Lecture 10: Formal Language Theory 2

2025-06-04

Review

Formal languages

An alphabet, $\Sigma$ is a non-empty, finite, set of symbols.
A string $w$ over an alphabet $\Sigma$ is a finite (0 or more) sequence of symbols from $\Sigma$.
The set of all strings is denoted $\Sigma^*$.
A language is any subset of $\Sigma^*$.

For any language $A$, we have the problem of determining whether a given input is in $A$ or not.

DFAs

Deterministic Finite Automata

Computation:

Start at the start state.
Read each character in the input string, one at a time and follow the arrows.
After reading the entire string, if you are in an accept state, accept. Otherwise, reject.

NFAs

Non-deterministic Finite Automata

Computation:

Same as a DFA except now you get to choose which arrow to take if there are multiple arrows with the same character.
You can also choose to take an $\epsilon$-transition without reading a character.
If any sequence of choices leads to an accept state, accept.
Reject only if every sequence of choices leads to reject.

Regular Languages

A language $A$ is regular if and only if there is a DFA $M$ such that $L(M) = A$.

Closure

Suppose $A$ and $B$ are regular languages, then

$\overline{A}$,
$AB$,
$A \cup B$,
$A \cap B$,
$A^n$, and
$A^*$

are also regular.

Let’s prove this!

$\overline{A}$

Suppose $A$ is regular. Let $M$ be a DFA for $A$. Let $M'$ be the DFA with all the states of $M$ flipped. Then $L(M') = \overline A$.

$A \cup B$

Let $M$ and $N$ be DFAs for $A$ and $B$ respectively. We need to find a DFA $D$ for $A \cup B$.

Idea 1: Here’s what we’d like to do. Let $w$ be the input. $D$ runs $M$ on $w$ to check if $w \in A$ and then $D$ runs $N$ on $w$ to check if $w \in B$. Accept if either was accept and reject if both were rejected.

Why does this idea not work?

Solution

we only get to read the input once!

$A \cup B$

Idea 2: Instead, we need to run the two machines in parallel. Thus, each state in $D$ corresponds to a 2-tuple where the first element is the ‘M’ state and the second element is the ‘N’ state.

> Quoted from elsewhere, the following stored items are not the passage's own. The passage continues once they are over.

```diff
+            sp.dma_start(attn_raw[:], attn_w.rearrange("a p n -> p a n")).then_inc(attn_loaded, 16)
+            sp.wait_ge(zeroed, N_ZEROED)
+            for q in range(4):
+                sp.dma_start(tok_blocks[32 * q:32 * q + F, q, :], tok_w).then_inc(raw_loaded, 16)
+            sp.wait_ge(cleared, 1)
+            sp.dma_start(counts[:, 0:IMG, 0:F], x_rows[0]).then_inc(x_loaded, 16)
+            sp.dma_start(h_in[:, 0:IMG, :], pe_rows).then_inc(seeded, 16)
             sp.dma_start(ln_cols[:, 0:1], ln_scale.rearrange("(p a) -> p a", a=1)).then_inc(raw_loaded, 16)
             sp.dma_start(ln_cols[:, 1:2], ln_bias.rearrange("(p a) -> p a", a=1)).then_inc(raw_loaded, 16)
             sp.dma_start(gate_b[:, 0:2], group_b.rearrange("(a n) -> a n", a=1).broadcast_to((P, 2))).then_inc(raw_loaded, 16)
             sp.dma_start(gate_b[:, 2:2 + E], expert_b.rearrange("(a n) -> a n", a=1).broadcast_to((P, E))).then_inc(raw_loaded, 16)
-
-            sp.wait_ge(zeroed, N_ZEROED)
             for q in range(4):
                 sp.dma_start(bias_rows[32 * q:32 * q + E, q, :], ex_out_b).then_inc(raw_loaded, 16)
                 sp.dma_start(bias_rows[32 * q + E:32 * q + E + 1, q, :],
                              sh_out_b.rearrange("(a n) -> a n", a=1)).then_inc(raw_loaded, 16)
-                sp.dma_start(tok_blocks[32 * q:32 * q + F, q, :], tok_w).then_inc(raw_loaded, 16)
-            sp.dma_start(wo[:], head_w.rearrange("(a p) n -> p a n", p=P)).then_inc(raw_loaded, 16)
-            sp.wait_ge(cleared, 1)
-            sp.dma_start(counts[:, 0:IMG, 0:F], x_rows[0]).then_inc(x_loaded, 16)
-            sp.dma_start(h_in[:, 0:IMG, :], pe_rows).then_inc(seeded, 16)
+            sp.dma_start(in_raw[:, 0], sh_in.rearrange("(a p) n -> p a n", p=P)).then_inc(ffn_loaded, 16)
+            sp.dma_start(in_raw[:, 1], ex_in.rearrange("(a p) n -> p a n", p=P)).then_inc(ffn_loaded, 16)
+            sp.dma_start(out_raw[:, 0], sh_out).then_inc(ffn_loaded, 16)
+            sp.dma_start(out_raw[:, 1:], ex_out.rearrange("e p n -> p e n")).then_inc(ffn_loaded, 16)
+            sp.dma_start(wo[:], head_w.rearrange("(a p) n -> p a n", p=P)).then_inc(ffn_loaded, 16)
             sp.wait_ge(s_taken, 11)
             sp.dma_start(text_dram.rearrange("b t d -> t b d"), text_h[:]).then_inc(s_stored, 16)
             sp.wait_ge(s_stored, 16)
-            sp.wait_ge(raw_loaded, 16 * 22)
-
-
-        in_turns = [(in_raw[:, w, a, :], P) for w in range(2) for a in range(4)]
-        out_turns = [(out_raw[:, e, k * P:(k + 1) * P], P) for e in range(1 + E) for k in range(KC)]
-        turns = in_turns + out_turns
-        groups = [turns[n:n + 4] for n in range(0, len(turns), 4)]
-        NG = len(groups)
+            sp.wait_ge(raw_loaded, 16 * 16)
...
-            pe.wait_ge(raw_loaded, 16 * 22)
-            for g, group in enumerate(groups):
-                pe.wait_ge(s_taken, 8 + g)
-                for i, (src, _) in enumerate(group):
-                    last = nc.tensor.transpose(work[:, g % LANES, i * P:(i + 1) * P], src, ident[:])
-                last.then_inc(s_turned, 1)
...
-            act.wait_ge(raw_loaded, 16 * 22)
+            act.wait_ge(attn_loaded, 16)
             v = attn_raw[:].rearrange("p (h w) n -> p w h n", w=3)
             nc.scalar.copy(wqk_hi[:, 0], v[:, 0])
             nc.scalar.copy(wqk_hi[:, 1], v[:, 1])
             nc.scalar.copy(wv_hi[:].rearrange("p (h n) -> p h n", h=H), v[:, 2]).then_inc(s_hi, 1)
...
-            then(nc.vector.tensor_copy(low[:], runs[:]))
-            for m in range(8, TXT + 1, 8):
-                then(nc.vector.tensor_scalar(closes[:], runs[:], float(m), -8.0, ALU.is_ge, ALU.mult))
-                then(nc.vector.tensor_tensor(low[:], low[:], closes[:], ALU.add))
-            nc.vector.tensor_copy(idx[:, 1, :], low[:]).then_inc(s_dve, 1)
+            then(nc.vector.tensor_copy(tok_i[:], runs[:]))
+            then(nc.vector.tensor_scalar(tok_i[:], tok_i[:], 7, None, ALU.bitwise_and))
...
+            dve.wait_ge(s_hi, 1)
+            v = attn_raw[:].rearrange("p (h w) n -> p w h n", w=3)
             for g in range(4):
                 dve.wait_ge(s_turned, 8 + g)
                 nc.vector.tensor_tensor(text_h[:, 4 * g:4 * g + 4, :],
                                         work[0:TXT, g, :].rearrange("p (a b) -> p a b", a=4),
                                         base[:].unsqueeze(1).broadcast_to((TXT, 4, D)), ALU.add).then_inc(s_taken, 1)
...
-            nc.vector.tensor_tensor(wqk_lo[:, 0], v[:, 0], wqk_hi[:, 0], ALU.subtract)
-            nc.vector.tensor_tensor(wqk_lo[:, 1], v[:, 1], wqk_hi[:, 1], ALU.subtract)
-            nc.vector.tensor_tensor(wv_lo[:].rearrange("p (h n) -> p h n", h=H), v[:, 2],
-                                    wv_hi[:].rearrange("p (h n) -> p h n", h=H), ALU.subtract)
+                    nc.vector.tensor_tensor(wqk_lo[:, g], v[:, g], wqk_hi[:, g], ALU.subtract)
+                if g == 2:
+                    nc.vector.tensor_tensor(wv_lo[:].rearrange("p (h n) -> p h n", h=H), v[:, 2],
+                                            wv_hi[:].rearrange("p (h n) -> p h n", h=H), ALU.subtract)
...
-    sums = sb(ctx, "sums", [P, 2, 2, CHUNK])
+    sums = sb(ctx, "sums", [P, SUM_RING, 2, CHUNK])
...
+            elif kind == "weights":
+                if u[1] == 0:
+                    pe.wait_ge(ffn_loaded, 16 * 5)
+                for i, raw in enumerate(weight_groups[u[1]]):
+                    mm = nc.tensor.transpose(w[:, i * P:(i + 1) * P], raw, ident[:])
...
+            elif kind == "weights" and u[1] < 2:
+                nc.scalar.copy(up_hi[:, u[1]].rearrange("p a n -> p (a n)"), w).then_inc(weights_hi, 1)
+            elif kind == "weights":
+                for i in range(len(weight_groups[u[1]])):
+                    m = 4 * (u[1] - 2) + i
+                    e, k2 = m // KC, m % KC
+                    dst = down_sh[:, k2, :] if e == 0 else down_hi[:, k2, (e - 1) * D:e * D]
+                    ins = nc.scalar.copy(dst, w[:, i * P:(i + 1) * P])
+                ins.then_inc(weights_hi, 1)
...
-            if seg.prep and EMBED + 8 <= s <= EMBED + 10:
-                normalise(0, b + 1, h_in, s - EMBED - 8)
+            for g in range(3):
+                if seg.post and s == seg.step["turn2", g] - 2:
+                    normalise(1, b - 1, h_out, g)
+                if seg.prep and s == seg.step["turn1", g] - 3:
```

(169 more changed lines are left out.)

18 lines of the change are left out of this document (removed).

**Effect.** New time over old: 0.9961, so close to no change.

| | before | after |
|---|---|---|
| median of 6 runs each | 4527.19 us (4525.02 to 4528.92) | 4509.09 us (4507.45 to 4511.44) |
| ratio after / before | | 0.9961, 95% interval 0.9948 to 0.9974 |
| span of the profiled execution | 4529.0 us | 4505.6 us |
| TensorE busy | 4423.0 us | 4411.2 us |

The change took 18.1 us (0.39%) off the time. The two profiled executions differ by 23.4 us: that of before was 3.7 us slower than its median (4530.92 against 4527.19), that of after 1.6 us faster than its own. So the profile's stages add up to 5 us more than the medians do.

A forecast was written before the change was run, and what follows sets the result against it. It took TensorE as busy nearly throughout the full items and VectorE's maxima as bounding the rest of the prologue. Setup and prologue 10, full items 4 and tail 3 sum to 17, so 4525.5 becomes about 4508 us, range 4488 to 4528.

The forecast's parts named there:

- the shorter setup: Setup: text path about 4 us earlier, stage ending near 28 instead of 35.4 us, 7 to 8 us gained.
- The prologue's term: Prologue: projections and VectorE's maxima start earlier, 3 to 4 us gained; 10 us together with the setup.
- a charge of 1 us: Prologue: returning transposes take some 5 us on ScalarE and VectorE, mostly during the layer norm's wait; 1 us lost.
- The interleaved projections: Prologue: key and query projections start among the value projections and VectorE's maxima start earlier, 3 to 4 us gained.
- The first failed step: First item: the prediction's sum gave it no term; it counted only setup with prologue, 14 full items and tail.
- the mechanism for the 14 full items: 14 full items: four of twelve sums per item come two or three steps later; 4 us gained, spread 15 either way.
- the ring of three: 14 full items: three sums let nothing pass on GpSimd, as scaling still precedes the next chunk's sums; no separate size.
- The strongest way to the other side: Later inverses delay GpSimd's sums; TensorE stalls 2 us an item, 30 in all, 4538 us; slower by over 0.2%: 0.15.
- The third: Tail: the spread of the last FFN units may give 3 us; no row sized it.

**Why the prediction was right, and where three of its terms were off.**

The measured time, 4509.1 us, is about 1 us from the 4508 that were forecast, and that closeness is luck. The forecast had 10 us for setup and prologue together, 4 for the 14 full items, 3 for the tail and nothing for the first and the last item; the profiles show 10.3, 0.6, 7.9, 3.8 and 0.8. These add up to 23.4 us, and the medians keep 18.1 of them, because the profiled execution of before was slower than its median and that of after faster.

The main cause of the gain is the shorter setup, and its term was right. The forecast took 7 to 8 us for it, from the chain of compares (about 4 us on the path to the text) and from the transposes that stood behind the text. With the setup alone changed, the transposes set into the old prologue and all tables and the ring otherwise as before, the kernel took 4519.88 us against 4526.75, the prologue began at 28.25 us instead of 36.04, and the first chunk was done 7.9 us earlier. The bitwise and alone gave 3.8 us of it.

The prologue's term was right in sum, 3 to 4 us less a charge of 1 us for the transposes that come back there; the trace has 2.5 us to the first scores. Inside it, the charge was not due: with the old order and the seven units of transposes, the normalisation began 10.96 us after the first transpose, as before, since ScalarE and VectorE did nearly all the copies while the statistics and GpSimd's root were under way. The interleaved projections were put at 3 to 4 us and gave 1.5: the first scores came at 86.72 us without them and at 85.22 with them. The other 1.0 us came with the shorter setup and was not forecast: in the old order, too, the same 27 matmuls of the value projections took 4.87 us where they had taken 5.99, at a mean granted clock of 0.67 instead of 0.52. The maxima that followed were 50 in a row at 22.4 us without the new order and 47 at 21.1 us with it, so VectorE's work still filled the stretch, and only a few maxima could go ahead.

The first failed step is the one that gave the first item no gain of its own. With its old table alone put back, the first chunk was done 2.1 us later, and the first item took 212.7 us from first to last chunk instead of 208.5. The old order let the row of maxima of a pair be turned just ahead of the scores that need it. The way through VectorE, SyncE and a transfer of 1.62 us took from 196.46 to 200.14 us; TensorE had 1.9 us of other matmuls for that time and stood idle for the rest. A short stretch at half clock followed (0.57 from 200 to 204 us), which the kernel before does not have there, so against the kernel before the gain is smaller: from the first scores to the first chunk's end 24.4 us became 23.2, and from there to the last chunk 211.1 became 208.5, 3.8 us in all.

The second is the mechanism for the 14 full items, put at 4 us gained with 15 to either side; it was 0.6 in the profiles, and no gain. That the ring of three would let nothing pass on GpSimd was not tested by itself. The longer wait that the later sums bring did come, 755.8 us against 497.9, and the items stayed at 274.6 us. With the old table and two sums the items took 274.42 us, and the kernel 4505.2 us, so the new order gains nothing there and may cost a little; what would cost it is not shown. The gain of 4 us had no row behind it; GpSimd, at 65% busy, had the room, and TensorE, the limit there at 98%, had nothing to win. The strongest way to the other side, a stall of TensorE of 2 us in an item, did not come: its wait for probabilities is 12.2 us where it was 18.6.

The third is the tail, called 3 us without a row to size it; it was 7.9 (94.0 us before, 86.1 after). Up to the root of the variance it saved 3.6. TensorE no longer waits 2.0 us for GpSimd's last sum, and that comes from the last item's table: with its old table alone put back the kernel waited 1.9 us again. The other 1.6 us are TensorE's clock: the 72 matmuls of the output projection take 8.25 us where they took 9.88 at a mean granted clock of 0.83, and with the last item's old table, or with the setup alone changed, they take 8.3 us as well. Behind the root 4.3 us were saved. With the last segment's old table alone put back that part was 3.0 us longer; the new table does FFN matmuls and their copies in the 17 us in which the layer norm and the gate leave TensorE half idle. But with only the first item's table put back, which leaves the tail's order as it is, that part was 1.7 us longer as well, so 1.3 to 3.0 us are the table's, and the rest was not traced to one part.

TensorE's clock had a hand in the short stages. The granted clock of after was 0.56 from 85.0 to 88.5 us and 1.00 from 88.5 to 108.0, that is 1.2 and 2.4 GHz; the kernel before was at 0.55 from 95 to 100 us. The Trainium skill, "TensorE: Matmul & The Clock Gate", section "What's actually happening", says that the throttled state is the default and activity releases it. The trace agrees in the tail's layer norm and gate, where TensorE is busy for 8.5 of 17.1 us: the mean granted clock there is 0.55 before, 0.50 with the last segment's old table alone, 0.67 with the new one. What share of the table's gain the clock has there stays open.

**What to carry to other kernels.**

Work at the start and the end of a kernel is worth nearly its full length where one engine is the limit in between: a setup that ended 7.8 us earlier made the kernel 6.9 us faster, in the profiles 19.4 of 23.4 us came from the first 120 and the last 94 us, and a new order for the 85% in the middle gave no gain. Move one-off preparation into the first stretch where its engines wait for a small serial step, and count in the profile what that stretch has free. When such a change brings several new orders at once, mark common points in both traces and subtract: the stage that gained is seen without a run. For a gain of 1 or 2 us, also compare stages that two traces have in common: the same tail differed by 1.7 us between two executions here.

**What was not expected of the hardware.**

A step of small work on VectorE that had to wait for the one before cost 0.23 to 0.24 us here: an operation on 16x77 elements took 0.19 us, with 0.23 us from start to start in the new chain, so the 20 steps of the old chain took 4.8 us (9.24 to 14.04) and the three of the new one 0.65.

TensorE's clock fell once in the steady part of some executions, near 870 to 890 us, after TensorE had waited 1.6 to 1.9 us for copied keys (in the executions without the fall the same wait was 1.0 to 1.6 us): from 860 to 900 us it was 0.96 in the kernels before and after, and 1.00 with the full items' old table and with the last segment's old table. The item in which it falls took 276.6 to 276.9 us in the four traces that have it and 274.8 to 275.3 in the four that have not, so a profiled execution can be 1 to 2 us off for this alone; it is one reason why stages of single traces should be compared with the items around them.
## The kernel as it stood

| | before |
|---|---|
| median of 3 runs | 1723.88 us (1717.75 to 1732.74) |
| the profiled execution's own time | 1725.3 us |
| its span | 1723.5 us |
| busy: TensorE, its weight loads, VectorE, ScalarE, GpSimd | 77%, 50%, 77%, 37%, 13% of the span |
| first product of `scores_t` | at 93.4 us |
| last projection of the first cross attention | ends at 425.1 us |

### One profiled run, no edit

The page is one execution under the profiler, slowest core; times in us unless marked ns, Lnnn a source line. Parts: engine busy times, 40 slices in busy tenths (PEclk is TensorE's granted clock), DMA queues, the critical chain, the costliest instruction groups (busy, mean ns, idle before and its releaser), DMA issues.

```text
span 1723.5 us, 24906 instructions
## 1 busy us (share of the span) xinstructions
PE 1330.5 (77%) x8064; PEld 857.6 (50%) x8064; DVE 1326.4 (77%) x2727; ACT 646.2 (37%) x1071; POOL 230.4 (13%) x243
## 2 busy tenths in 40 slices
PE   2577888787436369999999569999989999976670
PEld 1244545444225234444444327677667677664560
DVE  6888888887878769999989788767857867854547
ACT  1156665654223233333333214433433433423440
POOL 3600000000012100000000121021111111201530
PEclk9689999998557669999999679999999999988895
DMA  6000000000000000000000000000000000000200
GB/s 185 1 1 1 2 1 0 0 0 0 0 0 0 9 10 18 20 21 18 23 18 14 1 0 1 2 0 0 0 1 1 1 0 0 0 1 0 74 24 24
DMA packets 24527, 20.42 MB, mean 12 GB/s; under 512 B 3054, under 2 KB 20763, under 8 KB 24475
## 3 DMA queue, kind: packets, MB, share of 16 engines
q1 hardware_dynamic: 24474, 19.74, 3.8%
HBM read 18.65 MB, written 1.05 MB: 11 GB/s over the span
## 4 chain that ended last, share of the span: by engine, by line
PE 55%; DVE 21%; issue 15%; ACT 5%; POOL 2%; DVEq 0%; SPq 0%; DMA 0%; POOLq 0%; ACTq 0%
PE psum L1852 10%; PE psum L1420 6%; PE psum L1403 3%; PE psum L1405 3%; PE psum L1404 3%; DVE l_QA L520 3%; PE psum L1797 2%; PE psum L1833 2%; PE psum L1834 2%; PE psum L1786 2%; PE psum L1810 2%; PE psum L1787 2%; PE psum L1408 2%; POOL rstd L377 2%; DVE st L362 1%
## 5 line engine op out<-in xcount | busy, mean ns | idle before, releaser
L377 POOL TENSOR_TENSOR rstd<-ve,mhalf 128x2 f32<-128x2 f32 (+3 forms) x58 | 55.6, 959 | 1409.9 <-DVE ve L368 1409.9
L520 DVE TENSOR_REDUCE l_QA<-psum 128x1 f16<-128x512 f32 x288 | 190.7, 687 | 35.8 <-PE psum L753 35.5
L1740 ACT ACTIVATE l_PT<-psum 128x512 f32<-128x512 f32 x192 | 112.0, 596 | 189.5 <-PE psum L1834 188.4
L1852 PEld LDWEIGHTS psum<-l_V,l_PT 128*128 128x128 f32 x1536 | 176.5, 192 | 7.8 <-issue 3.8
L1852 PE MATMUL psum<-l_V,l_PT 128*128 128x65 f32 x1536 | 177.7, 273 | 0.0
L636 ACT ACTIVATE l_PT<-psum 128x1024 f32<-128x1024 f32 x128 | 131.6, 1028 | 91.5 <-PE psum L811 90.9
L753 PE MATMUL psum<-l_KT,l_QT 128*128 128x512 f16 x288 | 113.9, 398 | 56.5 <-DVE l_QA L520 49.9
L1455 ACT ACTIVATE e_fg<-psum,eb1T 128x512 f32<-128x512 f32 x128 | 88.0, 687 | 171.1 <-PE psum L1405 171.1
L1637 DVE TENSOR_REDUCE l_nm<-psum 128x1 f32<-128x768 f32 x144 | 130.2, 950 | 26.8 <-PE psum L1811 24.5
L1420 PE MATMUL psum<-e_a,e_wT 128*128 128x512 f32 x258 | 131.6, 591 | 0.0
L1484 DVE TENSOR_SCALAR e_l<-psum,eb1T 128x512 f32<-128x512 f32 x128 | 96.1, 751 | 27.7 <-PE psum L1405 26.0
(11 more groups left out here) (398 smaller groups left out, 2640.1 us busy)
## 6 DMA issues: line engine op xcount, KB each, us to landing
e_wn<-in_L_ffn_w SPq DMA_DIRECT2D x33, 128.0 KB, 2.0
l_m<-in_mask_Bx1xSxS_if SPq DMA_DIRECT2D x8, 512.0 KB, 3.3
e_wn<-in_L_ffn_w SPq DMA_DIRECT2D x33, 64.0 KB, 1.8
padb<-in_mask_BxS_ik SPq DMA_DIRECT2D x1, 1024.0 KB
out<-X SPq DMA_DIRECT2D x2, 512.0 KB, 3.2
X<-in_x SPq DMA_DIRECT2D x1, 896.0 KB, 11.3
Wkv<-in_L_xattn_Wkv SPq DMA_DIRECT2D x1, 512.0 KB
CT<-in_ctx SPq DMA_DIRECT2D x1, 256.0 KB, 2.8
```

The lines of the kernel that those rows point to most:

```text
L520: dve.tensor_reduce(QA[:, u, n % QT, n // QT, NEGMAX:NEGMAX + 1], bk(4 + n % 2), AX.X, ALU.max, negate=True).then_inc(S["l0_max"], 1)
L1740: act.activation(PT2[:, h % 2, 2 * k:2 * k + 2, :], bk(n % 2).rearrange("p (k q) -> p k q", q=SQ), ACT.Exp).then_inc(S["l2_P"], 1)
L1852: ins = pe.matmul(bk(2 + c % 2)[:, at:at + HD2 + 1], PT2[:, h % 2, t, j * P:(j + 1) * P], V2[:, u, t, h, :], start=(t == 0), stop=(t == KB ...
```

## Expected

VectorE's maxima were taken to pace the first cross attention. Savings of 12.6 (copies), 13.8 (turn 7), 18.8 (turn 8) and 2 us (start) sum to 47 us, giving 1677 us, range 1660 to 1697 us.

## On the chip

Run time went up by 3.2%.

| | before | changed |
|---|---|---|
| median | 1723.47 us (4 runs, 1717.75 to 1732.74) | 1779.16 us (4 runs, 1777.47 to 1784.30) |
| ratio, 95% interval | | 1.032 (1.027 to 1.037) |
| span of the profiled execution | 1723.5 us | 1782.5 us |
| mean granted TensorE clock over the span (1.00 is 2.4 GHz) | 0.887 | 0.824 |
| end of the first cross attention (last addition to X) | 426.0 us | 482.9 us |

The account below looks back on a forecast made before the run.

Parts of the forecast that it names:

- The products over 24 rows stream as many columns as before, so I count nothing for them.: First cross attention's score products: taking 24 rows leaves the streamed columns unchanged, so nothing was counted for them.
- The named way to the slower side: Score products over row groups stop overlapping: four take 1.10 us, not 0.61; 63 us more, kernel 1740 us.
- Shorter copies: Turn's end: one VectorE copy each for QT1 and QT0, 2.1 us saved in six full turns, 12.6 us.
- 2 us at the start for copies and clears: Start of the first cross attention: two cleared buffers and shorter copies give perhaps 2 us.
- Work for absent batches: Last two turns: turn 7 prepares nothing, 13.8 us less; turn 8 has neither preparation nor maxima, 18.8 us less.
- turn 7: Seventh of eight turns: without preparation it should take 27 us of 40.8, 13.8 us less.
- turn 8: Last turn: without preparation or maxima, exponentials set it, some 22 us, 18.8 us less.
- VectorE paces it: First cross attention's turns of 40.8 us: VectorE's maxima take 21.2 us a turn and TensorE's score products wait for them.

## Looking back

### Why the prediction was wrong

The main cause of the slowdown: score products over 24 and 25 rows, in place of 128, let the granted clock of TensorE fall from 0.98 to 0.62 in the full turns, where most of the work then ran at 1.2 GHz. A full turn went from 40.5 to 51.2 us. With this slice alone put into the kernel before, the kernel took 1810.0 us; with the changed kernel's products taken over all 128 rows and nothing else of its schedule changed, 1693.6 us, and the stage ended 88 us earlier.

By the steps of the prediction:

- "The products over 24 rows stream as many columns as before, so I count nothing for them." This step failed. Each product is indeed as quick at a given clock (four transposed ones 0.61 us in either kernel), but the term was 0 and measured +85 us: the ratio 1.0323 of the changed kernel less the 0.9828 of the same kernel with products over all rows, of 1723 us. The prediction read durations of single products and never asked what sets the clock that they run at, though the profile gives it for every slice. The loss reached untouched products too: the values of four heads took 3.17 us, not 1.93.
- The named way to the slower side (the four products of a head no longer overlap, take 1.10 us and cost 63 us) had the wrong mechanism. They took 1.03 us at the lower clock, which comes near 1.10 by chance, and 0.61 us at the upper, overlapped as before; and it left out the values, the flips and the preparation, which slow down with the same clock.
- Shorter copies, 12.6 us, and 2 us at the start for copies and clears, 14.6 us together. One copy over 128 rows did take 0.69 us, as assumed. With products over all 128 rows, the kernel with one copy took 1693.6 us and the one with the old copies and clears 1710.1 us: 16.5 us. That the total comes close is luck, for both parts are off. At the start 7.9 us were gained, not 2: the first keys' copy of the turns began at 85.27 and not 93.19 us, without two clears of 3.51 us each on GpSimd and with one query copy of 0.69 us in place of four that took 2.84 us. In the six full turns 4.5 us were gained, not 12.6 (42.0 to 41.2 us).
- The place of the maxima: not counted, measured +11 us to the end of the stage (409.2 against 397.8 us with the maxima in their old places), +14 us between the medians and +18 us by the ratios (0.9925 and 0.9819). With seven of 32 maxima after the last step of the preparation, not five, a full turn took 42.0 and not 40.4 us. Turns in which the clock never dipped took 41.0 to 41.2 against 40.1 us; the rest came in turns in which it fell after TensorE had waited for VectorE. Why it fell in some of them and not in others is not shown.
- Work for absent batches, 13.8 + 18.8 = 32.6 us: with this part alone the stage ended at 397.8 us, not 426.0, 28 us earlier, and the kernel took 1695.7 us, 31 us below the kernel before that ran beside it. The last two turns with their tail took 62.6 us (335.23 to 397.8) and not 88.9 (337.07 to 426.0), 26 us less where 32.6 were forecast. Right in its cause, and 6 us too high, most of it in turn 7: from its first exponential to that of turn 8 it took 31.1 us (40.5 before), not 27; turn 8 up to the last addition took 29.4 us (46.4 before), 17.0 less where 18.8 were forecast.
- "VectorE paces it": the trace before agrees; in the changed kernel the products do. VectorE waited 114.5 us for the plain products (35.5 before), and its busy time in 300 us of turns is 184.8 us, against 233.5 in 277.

If we’re at state $(x, y)$ and we read a character $\sigma$. Then we transition to $(x', y')$ where $x'$ is the state that $x$ goes to (in $M$) when reading $\sigma$ and $y'$ is the state that $y$ goes to (in $N$) when reading $\sigma$.

What should the accepting states be? $(x, y)$ should be accepting if either $x$ was an accept state in $M$ or $y$ was an accept state in $N$ (or both).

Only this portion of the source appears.